Sanjay: You’ll find a middle path between what e-commerce and a curated kind of marketplace does. Which is, in fashion, do you need so many SKUs and line items? Or can it be very highly curated, in terms of what is trending, what do you like, what is trending in Bangalore, so on and so forth?
So I think for us verticalisation, if you look at fashion, that’s the lens.
[…]
I struggle to find certain product categories because it’s just way too much. And I don’t think technology can solve that.
So we genuinely feel that curation is the key and delivery.
Sanjay also spoke about how Slikk’s target customer base is quite distinct (Gen Z and early millennials) and how the company has been trying to experiment with new features and offerings to test for new opportunities.
One such experiment, for instance, is a try-and-buy option which can be enabled for Rs 25—a clever workaround for the rampant return rates in online fashion.
Sanjay: We’ve been experimenting with Slikk.

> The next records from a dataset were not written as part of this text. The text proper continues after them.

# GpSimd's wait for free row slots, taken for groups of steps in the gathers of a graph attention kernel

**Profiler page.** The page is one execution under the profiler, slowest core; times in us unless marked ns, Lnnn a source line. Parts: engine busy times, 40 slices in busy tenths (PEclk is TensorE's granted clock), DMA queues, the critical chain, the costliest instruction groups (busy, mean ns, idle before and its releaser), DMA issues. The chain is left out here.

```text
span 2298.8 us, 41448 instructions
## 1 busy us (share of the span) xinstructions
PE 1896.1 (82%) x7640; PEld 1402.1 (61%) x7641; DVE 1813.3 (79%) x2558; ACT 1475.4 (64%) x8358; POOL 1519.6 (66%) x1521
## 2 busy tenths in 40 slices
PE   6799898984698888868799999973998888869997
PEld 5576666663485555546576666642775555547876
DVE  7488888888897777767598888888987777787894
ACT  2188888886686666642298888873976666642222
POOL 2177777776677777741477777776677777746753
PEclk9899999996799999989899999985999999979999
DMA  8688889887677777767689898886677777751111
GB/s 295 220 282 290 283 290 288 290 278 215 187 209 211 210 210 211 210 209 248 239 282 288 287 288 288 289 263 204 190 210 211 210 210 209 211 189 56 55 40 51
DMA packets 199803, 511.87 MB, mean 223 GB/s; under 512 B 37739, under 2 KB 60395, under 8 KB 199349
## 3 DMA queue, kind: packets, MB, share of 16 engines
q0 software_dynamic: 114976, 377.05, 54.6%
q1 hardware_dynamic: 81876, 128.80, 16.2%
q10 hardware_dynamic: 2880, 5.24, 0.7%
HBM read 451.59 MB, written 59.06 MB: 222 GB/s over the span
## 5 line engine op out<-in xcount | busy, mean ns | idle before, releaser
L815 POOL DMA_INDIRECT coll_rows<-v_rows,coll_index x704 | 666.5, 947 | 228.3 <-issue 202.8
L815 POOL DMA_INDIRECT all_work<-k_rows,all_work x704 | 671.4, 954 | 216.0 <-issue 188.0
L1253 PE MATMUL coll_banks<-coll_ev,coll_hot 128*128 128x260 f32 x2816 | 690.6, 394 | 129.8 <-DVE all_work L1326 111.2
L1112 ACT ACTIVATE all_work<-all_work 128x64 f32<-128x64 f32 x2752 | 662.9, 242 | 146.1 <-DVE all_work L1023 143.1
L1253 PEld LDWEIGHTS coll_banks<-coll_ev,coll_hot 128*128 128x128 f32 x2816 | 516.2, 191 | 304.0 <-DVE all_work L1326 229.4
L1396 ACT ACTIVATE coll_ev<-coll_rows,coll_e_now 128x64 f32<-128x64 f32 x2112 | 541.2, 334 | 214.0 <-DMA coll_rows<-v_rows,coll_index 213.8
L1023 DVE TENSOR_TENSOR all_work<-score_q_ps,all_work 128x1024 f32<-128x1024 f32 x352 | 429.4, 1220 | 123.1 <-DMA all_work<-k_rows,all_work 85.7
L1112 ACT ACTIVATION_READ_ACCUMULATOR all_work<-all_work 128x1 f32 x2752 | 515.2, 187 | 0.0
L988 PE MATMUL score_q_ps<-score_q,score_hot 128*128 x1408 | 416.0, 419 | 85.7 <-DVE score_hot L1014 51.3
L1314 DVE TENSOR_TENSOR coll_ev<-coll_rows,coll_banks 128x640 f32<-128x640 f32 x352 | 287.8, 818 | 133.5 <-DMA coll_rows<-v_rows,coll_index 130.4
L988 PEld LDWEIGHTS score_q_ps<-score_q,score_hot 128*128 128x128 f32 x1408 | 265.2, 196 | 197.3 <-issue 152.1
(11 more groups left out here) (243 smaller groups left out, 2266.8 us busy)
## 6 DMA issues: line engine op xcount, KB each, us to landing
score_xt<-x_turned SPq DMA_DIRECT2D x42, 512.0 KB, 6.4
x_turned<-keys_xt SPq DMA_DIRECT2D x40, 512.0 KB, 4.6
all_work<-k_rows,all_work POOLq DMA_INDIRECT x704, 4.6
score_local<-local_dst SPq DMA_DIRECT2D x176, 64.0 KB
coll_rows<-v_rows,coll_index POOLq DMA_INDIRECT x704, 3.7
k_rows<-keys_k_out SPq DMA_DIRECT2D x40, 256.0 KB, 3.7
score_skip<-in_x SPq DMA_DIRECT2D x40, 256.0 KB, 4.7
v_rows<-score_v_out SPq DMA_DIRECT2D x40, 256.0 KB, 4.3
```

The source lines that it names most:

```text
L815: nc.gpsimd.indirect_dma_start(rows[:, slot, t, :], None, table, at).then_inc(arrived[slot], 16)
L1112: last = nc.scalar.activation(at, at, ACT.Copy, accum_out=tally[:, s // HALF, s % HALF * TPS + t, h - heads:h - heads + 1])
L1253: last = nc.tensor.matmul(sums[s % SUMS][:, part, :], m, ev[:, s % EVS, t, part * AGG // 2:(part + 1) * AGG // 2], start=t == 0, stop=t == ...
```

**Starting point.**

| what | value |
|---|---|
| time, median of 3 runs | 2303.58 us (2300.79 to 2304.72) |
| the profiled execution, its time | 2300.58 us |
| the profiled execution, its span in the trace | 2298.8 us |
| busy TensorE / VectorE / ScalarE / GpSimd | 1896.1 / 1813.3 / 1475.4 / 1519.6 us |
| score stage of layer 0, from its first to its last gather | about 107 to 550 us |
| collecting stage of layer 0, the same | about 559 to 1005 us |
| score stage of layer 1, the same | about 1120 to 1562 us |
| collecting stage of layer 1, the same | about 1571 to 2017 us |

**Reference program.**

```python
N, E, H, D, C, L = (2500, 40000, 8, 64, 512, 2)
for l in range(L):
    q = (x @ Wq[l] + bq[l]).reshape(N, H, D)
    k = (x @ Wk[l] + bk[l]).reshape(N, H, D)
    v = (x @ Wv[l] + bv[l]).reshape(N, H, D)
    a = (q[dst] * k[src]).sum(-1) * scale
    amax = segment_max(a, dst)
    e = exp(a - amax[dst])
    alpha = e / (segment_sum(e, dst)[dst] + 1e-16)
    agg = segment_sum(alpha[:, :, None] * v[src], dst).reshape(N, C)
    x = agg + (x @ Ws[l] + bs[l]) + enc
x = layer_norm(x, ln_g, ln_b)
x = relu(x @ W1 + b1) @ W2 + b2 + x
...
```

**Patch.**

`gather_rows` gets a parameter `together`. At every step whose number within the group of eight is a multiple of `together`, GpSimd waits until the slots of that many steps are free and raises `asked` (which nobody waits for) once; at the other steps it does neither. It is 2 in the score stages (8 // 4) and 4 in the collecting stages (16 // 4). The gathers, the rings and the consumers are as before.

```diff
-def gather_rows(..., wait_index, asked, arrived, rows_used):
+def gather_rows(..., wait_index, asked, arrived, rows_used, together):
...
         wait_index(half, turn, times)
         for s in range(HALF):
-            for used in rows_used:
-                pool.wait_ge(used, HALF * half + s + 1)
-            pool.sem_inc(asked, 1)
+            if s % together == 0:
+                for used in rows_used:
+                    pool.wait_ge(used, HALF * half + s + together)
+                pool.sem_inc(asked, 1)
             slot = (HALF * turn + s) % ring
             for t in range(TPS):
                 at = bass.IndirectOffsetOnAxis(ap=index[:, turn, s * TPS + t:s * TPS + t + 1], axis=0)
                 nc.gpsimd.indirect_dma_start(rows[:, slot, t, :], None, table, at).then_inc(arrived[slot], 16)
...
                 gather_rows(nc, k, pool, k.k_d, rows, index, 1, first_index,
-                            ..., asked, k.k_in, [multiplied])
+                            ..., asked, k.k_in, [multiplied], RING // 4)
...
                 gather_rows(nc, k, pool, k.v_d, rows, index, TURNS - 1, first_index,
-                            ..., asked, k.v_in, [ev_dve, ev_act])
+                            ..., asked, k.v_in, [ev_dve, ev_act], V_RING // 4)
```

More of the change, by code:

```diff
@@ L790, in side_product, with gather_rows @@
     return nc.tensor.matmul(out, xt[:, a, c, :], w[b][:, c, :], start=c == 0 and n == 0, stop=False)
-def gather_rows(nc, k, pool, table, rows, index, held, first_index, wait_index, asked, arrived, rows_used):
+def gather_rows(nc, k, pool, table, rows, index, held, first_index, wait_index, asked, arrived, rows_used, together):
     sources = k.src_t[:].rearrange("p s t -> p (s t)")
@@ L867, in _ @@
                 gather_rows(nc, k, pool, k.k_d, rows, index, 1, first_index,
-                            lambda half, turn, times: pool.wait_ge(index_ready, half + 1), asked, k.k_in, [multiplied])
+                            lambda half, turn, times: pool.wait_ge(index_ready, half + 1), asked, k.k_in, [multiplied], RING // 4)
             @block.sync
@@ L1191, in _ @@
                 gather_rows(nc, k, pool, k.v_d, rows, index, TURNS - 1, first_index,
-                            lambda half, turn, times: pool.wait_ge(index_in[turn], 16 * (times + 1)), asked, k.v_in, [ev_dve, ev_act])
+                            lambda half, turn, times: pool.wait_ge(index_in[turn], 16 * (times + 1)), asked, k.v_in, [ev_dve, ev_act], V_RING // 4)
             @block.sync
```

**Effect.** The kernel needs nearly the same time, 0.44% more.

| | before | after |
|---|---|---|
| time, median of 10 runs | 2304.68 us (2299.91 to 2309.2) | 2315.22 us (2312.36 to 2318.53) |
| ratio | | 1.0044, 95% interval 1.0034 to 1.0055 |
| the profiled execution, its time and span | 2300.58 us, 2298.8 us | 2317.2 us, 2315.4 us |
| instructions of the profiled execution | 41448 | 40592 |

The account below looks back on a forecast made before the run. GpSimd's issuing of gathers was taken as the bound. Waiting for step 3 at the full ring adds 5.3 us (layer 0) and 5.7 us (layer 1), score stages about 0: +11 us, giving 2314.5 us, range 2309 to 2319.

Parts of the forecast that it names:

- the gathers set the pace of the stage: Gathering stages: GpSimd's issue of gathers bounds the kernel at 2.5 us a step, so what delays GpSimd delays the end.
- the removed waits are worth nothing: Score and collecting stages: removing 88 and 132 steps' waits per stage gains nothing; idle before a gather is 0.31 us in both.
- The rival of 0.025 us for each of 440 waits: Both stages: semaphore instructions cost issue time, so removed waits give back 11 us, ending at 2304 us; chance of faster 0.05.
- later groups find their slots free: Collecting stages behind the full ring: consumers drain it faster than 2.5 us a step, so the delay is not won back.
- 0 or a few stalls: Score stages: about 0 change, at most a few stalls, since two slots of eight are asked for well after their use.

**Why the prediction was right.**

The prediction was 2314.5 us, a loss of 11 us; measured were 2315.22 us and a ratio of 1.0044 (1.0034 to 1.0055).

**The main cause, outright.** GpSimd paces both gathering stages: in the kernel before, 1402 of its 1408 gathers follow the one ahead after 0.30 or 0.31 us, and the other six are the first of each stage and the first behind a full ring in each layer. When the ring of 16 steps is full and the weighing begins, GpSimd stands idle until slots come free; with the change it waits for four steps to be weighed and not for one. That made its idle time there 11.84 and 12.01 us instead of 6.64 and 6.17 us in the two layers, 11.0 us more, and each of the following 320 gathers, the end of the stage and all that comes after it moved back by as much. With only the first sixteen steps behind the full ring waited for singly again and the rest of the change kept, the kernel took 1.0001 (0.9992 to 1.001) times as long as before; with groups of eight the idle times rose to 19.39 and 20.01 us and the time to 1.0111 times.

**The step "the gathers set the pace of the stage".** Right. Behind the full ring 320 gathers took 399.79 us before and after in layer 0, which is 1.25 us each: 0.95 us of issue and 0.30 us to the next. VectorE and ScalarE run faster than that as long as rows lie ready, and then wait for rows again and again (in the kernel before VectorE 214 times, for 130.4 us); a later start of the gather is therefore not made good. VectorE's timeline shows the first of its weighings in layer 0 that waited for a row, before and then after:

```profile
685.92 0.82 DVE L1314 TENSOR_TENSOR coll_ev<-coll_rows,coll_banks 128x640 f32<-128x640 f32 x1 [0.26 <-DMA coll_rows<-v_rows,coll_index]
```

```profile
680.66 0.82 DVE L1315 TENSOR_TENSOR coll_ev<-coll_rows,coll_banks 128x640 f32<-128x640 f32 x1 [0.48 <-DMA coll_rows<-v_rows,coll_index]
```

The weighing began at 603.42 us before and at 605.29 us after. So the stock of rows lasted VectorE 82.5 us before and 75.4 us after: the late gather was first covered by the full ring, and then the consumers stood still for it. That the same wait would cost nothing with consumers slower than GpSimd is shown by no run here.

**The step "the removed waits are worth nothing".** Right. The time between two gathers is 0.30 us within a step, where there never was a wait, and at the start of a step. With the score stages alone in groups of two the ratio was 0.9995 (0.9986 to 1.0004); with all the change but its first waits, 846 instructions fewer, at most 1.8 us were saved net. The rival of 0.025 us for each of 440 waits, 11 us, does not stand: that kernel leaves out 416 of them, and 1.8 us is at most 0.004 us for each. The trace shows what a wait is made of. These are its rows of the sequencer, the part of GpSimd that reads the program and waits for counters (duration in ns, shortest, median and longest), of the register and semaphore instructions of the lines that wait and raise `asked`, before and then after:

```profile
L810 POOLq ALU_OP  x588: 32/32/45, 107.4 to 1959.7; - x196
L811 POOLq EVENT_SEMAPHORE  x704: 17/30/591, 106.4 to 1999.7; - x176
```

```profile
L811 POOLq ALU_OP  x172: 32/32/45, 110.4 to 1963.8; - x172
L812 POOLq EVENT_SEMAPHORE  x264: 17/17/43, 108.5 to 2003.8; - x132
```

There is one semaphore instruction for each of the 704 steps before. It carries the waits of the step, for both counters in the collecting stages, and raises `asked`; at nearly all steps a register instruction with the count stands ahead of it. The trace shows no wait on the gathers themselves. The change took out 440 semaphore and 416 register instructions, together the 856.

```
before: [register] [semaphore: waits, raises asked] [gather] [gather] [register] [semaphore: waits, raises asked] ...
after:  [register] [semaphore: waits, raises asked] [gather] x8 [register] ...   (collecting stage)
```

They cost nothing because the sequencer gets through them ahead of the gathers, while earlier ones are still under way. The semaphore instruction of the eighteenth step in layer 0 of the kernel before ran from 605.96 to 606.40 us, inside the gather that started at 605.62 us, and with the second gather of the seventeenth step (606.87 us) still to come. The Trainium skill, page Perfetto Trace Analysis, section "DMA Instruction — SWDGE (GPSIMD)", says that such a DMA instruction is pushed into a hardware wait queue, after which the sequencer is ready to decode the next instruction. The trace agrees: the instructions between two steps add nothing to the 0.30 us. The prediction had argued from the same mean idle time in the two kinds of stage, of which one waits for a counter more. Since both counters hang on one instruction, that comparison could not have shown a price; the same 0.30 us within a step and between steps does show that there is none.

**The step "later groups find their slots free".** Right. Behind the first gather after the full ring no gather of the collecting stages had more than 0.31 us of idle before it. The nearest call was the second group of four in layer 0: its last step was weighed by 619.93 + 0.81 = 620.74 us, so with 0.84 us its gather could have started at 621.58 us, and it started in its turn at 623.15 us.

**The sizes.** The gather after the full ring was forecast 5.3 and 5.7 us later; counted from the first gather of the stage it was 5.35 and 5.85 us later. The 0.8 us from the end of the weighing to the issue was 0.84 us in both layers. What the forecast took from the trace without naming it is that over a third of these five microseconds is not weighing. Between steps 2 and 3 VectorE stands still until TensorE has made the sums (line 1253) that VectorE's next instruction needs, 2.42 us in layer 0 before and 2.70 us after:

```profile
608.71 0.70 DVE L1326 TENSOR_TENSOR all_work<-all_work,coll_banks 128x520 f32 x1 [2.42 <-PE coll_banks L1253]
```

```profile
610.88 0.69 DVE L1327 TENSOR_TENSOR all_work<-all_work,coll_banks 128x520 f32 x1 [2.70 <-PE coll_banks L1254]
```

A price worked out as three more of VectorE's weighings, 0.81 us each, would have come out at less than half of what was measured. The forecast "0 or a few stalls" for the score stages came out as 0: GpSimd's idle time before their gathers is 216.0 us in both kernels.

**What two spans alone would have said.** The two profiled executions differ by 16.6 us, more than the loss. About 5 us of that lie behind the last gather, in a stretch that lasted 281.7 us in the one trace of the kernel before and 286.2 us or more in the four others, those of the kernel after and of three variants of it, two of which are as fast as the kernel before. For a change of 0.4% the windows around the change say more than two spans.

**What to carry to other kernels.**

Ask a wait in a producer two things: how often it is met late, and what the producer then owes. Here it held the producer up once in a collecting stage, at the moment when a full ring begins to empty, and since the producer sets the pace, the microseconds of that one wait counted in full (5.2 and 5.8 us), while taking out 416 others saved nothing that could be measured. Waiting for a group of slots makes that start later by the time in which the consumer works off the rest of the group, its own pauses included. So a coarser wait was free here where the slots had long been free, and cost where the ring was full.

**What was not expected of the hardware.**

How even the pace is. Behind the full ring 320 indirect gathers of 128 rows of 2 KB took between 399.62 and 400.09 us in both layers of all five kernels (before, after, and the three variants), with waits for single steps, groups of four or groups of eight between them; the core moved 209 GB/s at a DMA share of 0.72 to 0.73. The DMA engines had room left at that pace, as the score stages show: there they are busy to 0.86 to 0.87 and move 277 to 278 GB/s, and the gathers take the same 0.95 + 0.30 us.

Are people willing to pay a little more for try-and-buy?
Are people willing to pay a little more for convenience?
What is the price elasticity out here?
Is it a very clear tier-1, tier-2 phenomenon? Or is it extendable?
Incumbents are tied to expectations
Madhav: Some categories will need separate interfaces for speedier consumption.
A few of them that I can state off the top of my head right now are fashion, pharma, gifting, and furniture and sleep.
Every category Madhav mentioned has a different kind of issue that needs to be solved. For example, pharma needs solid compliance. The logistics for furniture delivery are significantly different from conventional quick commerce. Bigger quick commerce companies just cannot dedicate enough focus for niche problems like these.
Madhav: The top three or four quick commerce companies are all battling amongst themselves… a fierce competition for the number of stores.
They have bigger birds to shoot in the next three years, to go from 700 dark stores to 1,200 to 1,500 to 2,000.
[…]
I was sitting with the founders of one of these top three quick-commerce players, and they said they’ve already signed 400 properties that need to go live by 2027. They are paying two years in advance for these properties.
So the key focus of those engines is on their scale, not on adding a peripheral category and building the zero-to-one journey.
It’s too soon to say anything about whether smaller, more focused players can wedge themselves into these gaps and grow. Right now, there’s still a camp of people who don’t believe that quick commerce as a business makes sense.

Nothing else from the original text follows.